A comet spends the main part of its existence far from the Sun as an unchanged lump of ice and rock. When it approaches the Sun, however, a metamorphosis takes place: highly volatile substances vaporize from the nucleus carrying fountains of dust particles with them. These accumulate to form the comet's atmosphere, the coma, and are the origin of its tail, a comet's most characteristic feature. However, the principles governing these processes are still only poorly understood. What instances spark the ejection of gas and dust? How does this activity evolve? And which processes on the surface and within the comet's nucleus are decisive?
Next year, ESA's spacecraft Rosetta will try to answer these questions. The space probe is scheduled to rendezvous with comet Churyumov-Gerasimenko in spring, deposit a lander on its surface in the autumn of 2014, and accompany the comet on its way toward the Sun. The mission therefore offers the unique chance to study all phases of the onset of cometary activity from close-up. The new results presented by researchers from the MPS now suggest that Churyumov-Gerasimenko could allow for exciting insights very early in the course of the mission.

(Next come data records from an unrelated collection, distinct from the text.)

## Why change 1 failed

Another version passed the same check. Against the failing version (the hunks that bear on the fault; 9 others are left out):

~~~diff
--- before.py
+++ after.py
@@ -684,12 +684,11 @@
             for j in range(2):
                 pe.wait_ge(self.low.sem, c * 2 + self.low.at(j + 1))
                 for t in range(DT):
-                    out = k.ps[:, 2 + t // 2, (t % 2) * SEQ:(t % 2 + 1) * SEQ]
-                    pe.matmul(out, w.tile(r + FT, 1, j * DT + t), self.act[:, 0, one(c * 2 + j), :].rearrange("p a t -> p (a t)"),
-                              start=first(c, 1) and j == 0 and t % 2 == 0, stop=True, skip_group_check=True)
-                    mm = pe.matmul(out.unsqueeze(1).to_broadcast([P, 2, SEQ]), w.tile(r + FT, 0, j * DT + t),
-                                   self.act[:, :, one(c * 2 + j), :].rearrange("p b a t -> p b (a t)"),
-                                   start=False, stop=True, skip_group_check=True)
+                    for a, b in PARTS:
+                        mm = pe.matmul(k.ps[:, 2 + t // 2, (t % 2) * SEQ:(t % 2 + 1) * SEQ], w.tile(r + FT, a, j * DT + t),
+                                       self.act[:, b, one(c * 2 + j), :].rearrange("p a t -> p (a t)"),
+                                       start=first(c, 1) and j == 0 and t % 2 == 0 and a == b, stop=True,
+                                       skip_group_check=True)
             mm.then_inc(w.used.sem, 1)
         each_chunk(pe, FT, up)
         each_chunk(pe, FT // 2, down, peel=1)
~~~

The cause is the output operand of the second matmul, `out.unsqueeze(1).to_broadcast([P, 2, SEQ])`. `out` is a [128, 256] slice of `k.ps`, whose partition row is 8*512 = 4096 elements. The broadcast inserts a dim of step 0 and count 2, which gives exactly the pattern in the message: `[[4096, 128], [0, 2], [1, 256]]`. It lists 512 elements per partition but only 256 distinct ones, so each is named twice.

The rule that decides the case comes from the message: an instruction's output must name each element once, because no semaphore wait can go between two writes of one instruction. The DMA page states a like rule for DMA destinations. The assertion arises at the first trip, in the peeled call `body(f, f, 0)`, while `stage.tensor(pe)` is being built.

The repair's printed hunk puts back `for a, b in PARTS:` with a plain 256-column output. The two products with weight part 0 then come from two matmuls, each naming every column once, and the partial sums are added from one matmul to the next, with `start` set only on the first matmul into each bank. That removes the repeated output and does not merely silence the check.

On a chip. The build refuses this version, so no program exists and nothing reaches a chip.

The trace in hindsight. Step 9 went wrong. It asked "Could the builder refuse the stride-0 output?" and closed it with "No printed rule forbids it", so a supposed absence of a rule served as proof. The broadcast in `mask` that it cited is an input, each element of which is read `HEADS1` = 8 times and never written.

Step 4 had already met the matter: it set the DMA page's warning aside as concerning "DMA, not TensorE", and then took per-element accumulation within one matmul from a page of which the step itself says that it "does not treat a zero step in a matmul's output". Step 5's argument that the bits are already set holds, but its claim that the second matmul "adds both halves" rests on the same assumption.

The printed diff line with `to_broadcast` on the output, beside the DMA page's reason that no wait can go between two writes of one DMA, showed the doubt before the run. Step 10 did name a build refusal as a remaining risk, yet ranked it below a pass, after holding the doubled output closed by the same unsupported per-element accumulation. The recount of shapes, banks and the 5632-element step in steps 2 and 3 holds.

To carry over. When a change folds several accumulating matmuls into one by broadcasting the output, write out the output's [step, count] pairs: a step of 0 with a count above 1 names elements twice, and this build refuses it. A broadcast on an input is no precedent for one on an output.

"Churyumov-Gerasimenko could be active by March of next year", Dr. Colin Snodgrass from the MPS summarizes the new results. Two months prior to this, in January 2014, the space probe will be awakened from its hibernation phase.
The scientists base their predictions on 31 data sets recorded by them and other professional groups in the years between 1995 and 2010 with telescopes like the Very Large Telescope (VLT) at the European Southern Observatory (ESO). The images show the comet at different points during its orbit and thus in different phases of activity.
"We were able to analyze data from the entire activity-cycle of Churyumov-Gerasimenko with the same method. For the first time, this allows for a meaningful comparison of all data sets", says Snodgrass. "In this way we compiled a comprehensive picture of how the comet's activity develops during its journey around the Sun", his colleague Dr. Cecilia Tubiana from the MPS adds.